In the second place it is claimed that the form of oath administered to the appraisers was defective.

The evidence disclosed that the oath administered was in the following form:

“Do you solemnly swear that you will visit the property at 1828 Dixwell Avenue, Hamden, that you will properly examine said property and will make an accurate and impartial appraisal of the same, and that you will render an opinion as to the present and reasonable value thereof, and that you will make a written report to the Court appointing you setting forth your appraisal and the fair and reasonable value you have set upon said property, and that in all respects you will discharge your duty to the best of your abilities, so help you God.”

The appraisers were appointed by virtue of Section 508? of the General Statutes. This section provides among other things that appraisers appointed thereunder shall “under oath” appraise the mortgaged property. No particular form of oath is therein provided.
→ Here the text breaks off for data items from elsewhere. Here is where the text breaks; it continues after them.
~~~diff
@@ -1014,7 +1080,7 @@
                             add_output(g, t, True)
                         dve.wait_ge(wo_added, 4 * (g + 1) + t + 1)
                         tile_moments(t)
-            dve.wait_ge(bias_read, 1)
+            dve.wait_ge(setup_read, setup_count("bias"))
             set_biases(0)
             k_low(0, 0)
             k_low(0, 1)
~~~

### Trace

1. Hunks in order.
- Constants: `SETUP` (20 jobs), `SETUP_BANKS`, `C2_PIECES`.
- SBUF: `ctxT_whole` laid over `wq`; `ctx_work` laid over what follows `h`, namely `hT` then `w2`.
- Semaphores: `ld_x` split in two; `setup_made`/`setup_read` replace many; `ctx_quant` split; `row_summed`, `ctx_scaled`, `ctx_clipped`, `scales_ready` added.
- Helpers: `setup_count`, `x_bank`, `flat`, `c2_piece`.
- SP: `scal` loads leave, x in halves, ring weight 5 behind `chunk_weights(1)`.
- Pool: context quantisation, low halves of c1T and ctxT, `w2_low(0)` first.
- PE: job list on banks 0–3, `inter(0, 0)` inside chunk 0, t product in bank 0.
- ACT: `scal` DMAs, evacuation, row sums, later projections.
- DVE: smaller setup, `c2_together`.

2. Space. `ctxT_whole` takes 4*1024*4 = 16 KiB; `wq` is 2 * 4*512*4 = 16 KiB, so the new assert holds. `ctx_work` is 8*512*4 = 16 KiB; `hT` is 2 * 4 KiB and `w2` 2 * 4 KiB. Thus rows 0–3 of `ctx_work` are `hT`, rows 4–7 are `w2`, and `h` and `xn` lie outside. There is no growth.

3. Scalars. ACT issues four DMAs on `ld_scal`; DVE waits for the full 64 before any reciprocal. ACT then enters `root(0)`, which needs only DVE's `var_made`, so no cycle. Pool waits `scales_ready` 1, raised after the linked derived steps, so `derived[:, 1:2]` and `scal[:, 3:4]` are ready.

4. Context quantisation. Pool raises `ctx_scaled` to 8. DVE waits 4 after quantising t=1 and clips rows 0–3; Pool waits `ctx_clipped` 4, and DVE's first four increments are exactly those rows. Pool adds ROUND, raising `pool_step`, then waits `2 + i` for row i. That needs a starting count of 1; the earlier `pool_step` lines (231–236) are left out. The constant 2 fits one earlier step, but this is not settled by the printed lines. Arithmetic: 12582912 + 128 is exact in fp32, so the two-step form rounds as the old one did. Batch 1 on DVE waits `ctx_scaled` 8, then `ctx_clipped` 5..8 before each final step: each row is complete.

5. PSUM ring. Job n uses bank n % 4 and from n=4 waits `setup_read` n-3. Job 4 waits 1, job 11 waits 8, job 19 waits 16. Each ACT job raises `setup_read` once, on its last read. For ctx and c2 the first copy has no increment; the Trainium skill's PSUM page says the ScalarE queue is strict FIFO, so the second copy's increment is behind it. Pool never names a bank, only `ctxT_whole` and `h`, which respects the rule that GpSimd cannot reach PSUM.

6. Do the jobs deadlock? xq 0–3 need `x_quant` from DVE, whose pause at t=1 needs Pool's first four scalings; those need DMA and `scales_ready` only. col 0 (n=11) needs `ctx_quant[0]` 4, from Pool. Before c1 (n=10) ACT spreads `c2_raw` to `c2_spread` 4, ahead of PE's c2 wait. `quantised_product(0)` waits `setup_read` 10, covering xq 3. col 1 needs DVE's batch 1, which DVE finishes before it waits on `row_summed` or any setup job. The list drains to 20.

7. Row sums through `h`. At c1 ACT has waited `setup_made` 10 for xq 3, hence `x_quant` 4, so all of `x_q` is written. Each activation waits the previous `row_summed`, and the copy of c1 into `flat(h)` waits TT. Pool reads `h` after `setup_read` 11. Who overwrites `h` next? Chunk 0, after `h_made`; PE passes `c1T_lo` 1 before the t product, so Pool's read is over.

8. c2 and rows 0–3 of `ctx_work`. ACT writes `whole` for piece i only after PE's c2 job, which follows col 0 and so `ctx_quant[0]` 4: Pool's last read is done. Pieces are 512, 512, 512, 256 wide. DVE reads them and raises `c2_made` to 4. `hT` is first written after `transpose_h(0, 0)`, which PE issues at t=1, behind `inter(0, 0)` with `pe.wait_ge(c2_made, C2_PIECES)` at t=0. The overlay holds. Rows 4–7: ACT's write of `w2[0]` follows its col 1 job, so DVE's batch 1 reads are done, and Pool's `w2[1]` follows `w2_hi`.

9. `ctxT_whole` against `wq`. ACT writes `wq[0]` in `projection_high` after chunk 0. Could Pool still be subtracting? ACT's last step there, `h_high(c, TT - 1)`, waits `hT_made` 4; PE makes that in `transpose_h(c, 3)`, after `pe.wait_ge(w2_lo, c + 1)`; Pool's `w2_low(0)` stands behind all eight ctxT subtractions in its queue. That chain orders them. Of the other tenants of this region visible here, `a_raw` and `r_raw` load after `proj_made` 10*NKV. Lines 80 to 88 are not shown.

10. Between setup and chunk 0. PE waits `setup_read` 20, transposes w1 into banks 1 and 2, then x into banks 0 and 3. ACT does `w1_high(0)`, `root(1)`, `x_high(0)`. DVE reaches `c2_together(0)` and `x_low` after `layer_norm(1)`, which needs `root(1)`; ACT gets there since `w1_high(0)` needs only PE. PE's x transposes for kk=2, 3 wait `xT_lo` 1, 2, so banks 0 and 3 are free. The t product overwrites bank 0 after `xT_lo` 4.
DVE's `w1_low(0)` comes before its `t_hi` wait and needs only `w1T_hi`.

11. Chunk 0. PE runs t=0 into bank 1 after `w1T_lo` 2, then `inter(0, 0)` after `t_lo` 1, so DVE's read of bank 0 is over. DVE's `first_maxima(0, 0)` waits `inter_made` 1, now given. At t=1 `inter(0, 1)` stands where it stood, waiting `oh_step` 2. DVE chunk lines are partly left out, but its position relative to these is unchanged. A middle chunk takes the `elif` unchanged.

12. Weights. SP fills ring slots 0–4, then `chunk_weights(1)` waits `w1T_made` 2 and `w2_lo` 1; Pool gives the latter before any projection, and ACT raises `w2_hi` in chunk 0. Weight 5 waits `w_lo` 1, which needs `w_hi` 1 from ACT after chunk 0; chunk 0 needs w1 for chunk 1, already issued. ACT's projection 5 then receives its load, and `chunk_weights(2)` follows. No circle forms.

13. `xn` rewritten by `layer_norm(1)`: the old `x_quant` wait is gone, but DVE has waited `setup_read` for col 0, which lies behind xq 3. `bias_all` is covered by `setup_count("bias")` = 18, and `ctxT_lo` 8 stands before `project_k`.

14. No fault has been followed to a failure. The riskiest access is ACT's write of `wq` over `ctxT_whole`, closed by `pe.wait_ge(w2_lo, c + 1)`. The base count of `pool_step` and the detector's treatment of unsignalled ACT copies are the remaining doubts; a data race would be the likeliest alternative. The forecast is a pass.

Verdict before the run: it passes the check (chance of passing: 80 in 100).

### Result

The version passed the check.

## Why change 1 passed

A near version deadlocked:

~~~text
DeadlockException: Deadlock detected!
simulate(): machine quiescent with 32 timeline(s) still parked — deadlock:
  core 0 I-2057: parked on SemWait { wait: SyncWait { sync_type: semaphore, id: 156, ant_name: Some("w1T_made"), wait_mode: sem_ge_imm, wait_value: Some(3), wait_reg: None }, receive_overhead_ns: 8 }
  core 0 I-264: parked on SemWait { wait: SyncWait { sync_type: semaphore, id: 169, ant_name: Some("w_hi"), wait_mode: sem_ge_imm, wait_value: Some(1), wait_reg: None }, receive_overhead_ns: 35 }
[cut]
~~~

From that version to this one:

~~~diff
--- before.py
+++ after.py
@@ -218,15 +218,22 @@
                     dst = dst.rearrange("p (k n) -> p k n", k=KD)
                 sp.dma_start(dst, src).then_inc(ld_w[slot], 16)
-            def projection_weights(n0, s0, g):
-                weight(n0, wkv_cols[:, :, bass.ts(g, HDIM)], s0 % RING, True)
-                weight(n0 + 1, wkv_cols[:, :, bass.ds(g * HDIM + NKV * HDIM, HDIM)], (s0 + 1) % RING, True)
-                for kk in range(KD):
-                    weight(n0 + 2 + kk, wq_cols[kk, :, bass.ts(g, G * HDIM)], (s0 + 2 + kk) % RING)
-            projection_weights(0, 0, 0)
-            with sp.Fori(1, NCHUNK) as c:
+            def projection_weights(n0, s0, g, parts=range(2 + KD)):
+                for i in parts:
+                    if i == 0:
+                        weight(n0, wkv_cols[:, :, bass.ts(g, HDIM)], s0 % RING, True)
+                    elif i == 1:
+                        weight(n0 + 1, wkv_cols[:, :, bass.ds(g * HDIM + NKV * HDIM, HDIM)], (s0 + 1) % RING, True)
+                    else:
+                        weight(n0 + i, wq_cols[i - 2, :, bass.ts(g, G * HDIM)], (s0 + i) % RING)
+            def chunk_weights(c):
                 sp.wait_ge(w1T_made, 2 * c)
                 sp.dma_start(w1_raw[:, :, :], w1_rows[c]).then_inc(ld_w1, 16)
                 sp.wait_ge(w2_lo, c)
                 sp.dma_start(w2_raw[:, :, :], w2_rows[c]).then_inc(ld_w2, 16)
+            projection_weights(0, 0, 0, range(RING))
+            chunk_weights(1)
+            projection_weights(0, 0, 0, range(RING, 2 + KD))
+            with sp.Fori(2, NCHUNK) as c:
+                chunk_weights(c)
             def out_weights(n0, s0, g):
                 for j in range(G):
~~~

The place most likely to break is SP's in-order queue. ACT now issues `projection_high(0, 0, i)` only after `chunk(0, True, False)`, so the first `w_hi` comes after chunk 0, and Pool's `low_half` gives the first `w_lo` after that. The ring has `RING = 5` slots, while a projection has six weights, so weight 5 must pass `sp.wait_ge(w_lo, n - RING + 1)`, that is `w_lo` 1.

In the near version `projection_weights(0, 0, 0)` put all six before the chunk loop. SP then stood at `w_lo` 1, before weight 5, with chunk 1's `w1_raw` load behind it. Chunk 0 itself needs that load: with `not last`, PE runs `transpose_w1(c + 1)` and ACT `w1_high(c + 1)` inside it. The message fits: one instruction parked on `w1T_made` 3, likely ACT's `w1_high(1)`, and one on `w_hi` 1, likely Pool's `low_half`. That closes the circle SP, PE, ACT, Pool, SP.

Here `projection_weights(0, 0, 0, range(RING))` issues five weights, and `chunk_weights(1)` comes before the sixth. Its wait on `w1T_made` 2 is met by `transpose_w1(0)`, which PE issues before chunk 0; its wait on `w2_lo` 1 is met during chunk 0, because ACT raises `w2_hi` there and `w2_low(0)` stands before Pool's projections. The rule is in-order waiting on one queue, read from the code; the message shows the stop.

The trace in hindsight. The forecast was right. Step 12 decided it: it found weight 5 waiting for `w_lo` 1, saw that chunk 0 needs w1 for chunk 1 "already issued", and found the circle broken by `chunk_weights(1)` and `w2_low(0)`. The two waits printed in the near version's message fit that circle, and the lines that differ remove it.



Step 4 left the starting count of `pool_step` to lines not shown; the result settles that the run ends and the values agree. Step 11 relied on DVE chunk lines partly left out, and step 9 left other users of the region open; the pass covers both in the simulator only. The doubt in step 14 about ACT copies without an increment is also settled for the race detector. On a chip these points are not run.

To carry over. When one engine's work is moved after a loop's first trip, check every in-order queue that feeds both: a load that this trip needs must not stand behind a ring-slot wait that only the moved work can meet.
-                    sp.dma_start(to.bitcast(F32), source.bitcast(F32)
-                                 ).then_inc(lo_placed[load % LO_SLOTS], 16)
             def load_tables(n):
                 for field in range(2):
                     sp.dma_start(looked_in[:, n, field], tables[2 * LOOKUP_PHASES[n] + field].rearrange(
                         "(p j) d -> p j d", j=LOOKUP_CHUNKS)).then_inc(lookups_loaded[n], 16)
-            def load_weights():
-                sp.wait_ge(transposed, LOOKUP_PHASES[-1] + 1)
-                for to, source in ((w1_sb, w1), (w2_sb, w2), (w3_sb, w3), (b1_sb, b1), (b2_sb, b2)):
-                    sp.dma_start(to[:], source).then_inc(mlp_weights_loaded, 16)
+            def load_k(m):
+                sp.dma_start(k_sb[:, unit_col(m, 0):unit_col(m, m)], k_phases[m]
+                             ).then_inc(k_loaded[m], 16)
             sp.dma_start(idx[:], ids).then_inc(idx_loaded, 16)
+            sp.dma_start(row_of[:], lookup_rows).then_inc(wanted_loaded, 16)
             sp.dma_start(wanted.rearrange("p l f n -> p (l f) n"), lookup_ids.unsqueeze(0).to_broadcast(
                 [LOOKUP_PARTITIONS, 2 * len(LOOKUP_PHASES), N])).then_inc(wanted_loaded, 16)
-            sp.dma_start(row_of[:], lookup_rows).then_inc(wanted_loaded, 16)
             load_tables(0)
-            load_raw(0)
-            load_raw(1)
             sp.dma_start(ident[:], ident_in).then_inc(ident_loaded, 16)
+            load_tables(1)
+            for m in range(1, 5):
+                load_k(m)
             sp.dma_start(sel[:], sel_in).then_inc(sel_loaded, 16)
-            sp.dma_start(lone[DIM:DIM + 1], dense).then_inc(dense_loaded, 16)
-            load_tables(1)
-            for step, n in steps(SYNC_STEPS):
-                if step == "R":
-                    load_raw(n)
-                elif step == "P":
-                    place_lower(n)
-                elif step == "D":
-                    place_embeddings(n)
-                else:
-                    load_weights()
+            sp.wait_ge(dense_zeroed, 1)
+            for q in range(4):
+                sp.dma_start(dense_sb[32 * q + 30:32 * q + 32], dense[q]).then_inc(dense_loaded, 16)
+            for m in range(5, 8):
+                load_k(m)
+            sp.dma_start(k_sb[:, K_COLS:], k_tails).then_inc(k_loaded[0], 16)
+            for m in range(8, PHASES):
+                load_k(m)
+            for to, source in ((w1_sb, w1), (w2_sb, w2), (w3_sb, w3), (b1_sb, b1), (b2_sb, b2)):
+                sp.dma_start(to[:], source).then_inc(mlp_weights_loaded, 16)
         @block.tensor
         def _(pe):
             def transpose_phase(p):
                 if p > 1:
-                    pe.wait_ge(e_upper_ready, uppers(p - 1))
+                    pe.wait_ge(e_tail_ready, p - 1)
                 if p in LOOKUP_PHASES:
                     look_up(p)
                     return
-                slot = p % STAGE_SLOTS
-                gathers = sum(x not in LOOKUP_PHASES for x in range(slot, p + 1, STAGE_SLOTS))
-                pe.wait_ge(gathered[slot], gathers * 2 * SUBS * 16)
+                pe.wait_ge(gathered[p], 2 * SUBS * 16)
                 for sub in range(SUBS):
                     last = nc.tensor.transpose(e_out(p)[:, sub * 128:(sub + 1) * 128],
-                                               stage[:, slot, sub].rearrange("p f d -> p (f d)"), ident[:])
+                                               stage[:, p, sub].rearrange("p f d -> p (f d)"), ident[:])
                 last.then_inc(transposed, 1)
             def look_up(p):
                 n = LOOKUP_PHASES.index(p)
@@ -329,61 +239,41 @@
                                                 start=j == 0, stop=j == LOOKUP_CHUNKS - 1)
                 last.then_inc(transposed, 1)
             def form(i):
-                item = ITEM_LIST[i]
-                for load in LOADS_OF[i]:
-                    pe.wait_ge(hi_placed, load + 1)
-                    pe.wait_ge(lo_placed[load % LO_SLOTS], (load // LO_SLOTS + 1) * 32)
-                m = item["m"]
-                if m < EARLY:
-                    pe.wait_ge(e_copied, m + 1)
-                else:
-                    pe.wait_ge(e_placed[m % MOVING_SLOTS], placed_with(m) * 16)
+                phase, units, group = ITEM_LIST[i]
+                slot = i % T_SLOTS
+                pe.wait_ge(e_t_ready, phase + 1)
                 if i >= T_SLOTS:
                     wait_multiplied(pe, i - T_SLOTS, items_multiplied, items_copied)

Section 2234 of the General Statutes, however, does prescribe the forms of oaths to be followed in certain instances, and while none is specifically designated as being required of appraisers, a form is provided for “all other persons of whom an oath is required”, which form is as follows:

“You solemnly swear that you will faithfully discharge, according to law, your duties as .... to the best of your ability, so help you God.”

While this is undoubtedly the strictly proper form to administer to appraisers it is the opinion of this Court that the verbal deviation therefrom in the oath as administered was so slight in character that it did not render the appraisal fatally defective. Daly vs. Fisk, 104 Conn. 579.

In the third place it is claimed that the report of the appraisers is defective because it does not set forth the appraisers" oath as administered.

In the body of the report as filed appears the following:

*429“We, the undersigned, have been appointed to appraise the following described parcel of land by order of said Superior Court made in the above entitled action on October 13th, 1936, and have been duly sworn on said date, to perform our duties as such appraisers according to law, and to make return thereof to said Court do hereby submit our report and appraisal.”

At the bottom of said report after the signatures of the appraisers appears the following:

“Subscribed and sworn to before me this 15th day of October, 1936. Eleanore Eichman, Notary Public.”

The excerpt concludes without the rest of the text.